WORK TASK =
Write out all of the entries, matching the original exactly.

[Start of Attachment]

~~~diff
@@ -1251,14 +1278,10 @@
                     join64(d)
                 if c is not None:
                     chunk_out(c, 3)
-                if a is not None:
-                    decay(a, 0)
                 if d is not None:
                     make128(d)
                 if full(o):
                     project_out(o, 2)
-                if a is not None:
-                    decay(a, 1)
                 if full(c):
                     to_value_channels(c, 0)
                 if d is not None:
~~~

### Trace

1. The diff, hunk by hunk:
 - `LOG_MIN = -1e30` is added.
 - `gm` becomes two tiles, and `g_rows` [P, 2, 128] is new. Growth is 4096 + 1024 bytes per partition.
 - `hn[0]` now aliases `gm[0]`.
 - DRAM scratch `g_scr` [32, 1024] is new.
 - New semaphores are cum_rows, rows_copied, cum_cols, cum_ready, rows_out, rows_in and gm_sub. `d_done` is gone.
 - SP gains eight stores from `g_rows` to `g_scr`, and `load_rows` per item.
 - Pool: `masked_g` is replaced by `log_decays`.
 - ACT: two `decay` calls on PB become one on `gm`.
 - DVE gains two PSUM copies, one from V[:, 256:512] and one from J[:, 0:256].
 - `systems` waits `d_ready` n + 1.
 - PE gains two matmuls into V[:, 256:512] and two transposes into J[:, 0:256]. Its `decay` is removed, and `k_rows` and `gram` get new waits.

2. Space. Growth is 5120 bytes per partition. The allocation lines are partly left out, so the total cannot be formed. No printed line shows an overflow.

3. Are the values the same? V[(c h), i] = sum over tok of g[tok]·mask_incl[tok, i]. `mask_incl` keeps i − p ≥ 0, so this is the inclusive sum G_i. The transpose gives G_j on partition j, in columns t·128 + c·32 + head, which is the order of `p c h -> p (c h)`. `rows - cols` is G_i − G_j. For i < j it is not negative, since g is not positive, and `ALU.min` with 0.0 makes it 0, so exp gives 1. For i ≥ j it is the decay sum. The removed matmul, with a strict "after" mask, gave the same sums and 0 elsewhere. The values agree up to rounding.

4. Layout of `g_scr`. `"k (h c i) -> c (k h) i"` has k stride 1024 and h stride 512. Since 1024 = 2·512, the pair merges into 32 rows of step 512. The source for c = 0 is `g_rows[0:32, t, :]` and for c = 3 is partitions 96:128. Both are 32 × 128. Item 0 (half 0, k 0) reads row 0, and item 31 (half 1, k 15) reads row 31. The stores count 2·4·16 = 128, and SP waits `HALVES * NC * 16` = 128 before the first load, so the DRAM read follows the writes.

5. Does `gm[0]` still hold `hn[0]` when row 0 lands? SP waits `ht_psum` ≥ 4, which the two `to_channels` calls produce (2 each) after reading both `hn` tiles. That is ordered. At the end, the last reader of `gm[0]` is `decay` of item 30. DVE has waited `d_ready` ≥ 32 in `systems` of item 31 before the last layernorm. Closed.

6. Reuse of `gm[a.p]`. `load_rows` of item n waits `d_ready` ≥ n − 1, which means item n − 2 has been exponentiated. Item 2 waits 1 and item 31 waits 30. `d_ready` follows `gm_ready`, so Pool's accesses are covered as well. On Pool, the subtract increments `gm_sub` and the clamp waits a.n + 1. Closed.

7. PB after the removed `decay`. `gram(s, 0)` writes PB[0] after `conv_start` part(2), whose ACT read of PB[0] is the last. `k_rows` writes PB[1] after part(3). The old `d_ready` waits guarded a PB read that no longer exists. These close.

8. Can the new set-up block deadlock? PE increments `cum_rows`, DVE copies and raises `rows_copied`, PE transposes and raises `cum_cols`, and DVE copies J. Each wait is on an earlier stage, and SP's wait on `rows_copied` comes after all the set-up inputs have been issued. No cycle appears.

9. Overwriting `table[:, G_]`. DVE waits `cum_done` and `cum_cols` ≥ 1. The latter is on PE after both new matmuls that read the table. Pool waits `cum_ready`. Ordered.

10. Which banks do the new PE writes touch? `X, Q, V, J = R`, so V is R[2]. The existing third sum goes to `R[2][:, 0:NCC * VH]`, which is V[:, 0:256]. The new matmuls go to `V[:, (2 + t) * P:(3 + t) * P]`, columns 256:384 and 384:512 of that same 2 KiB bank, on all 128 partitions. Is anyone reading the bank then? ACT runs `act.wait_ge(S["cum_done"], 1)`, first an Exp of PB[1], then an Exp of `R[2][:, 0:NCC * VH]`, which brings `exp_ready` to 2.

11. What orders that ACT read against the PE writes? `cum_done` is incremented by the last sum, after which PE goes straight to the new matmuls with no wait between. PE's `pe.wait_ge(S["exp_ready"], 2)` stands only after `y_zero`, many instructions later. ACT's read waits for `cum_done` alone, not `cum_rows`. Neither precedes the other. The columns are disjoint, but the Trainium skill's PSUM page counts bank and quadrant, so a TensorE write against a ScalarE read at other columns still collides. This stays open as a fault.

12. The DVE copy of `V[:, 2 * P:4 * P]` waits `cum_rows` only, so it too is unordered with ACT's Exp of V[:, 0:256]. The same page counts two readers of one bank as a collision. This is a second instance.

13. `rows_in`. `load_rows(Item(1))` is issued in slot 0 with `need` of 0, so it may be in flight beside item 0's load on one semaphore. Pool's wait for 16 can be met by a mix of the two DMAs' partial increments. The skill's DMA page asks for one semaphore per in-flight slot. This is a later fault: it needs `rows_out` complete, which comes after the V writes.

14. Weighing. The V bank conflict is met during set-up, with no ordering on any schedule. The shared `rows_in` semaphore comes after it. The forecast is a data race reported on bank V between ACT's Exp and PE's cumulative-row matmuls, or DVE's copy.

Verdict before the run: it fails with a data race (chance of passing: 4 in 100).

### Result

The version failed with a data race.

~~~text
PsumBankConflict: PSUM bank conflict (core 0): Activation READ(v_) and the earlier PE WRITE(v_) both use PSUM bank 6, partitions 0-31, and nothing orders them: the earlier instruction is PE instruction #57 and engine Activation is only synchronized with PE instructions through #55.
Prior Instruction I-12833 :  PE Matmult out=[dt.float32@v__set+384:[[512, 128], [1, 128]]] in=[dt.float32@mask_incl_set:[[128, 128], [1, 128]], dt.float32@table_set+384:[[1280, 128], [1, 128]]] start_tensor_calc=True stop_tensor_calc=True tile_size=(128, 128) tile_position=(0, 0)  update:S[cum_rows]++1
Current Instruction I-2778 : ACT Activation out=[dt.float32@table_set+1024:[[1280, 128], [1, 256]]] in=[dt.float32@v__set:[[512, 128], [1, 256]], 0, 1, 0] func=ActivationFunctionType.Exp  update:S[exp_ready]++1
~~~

[End of Attachment]

WORKED SOLUTION =
~~~diff
@@ -1251,14 +1278,10 @@
                     join64(d)
                 if c is not None:
                     chunk_out(c, 3)
-                if a is not None:
-                    decay(a, 0)
                 if d is not None:
                     make128(d)
                 if full(o):
                     project_out(o, 2)
-                if a is not None:
-                    decay(a, 1)
                 if full(c):
                     to_value_channels(c, 0)
                 if d is not None:
~~~

### Trace

1. The diff, hunk by hunk:
 - `LOG_MIN = -1e30` is added.
 - `gm` becomes two tiles, and `g_rows` [P, 2, 128] is new. Growth is 4096 + 1024 bytes per partition.
 - `hn[0]` now aliases `gm[0]`.
 - DRAM scratch `g_scr` [32, 1024] is new.
 - New semaphores are cum_rows, rows_copied, cum_cols, cum_ready, rows_out, rows_in and gm_sub. `d_done` is gone.
 - SP gains eight stores from `g_rows` to `g_scr`, and `load_rows` per item.
 - Pool: `masked_g` is replaced by `log_decays`.
 - ACT: two `decay` calls on PB become one on `gm`.
 - DVE gains two PSUM copies, one from V[:, 256:512] and one from J[:, 0:256].
 - `systems` waits `d_ready` n + 1.
 - PE gains two matmuls into V[:, 256:512] and two transposes into J[:, 0:256]. Its `decay` is removed, and `k_rows` and `gram` get new waits.

2. Space. Growth is 5120 bytes per partition. The allocation lines are partly left out, so the total cannot be formed. No printed line shows an overflow.

3. Are the values the same? V[(c h), i] = sum over tok of g[tok]·mask_incl[tok, i]. `mask_incl` keeps i − p ≥ 0, so this is the inclusive sum G_i. The transpose gives G_j on partition j, in columns t·128 + c·32 + head, which is the order of `p c h -> p (c h)`. `rows - cols` is G_i − G_j. For i < j it is not negative, since g is not positive, and `ALU.min` with 0.0 makes it 0, so exp gives 1. For i ≥ j it is the decay sum. The removed matmul, with a strict "after" mask, gave the same sums and 0 elsewhere. The values agree up to rounding.

4. Layout of `g_scr`. `"k (h c i) -> c (k h) i"` has k stride 1024 and h stride 512. Since 1024 = 2·512, the pair merges into 32 rows of step 512. The source for c = 0 is `g_rows[0:32, t, :]` and for c = 3 is partitions 96:128. Both are 32 × 128. Item 0 (half 0, k 0) reads row 0, and item 31 (half 1, k 15) reads row 31. The stores count 2·4·16 = 128, and SP waits `HALVES * NC * 16` = 128 before the first load, so the DRAM read follows the writes.

5. Does `gm[0]` still hold `hn[0]` when row 0 lands? SP waits `ht_psum` ≥ 4, which the two `to_channels` calls produce (2 each) after reading both `hn` tiles. That is ordered. At the end, the last reader of `gm[0]` is `decay` of item 30. DVE has waited `d_ready` ≥ 32 in `systems` of item 31 before the last layernorm. Closed.

6. Reuse of `gm[a.p]`. `load_rows` of item n waits `d_ready` ≥ n − 1, which means item n − 2 has been exponentiated. Item 2 waits 1 and item 31 waits 30. `d_ready` follows `gm_ready`, so Pool's accesses are covered as well. On Pool, the subtract increments `gm_sub` and the clamp waits a.n + 1. Closed.

7. PB after the removed `decay`. `gram(s, 0)` writes PB[0] after `conv_start` part(2), whose ACT read of PB[0] is the last. `k_rows` writes PB[1] after part(3). The old `d_ready` waits guarded a PB read that no longer exists. These close.

8. Can the new set-up block deadlock? PE increments `cum_rows`, DVE copies and raises `rows_copied`, PE transposes and raises `cum_cols`, and DVE copies J. Each wait is on an earlier stage, and SP's wait on `rows_copied` comes after all the set-up inputs have been issued. No cycle appears.

9. Overwriting `table[:, G_]`. DVE waits `cum_done` and `cum_cols` ≥ 1. The latter is on PE after both new matmuls that read the table. Pool waits `cum_ready`. Ordered.

10. Which banks do the new PE writes touch? `X, Q, V, J = R`, so V is R[2]. The existing third sum goes to `R[2][:, 0:NCC * VH]`, which is V[:, 0:256]. The new matmuls go to `V[:, (2 + t) * P:(3 + t) * P]`, columns 256:384 and 384:512 of that same 2 KiB bank, on all 128 partitions. Is anyone reading the bank then? ACT runs `act.wait_ge(S["cum_done"], 1)`, first an Exp of PB[1], then an Exp of `R[2][:, 0:NCC * VH]`, which brings `exp_ready` to 2.

11. What orders that ACT read against the PE writes? `cum_done` is incremented by the last sum, after which PE goes straight to the new matmuls with no wait between. PE's `pe.wait_ge(S["exp_ready"], 2)` stands only after `y_zero`, many instructions later. ACT's read waits for `cum_done` alone, not `cum_rows`. Neither precedes the other. The columns are disjoint, but the Trainium skill's PSUM page counts bank and quadrant, so a TensorE write against a ScalarE read at other columns still collides. This stays open as a fault.

12. The DVE copy of `V[:, 2 * P:4 * P]` waits `cum_rows` only, so it too is unordered with ACT's Exp of V[:, 0:256]. The same page counts two readers of one bank as a collision. This is a second instance.

13. `rows_in`. `load_rows(Item(1))` is issued in slot 0 with `need` of 0, so it may be in flight beside item 0's load on one semaphore. Pool's wait for 16 can be met by a mix of the two DMAs' partial increments. The skill's DMA page asks for one semaphore per in-flight slot. This is a later fault: it needs `rows_out` complete, which comes after the V writes.

14. Weighing. The V bank conflict is met during set-up, with no ordering on any schedule. The shared `rows_in` semaphore comes after it. The forecast is a data race reported on bank V between ACT's Exp and PE's cumulative-row matmuls, or DVE's copy.

Verdict before the run: it fails with a data race (chance of passing: 4 in 100).

### Result

The version failed with a data race.

~~~text
PsumBankConflict: PSUM bank conflict (core 0): Activation READ(v_) and the earlier PE WRITE(v_) both use PSUM bank 6, partitions 0-31, and nothing orders them: the earlier instruction is PE instruction #57 and engine Activation is only synchronized with PE instructions through #55.
Prior Instruction I-12833 :  PE Matmult out=[dt.float32@v__set+384:[[512, 128], [1, 128]]] in=[dt.float32@mask_incl_set:[[128, 128], [1, 128]], dt.float32@table_set+384:[[1280, 128], [1, 128]]] start_tensor_calc=True stop_tensor_calc=True tile_size=(128, 128) tile_position=(0, 0)  update:S[cum_rows]++1
Current Instruction I-2778 : ACT Activation out=[dt.float32@table_set+1024:[[1280, 128], [1, 256]]] in=[dt.float32@v__set:[[512, 128], [1, 256]], 0, 1, 0] func=ActivationFunctionType.Exp  update:S[exp_ready]++1
~~~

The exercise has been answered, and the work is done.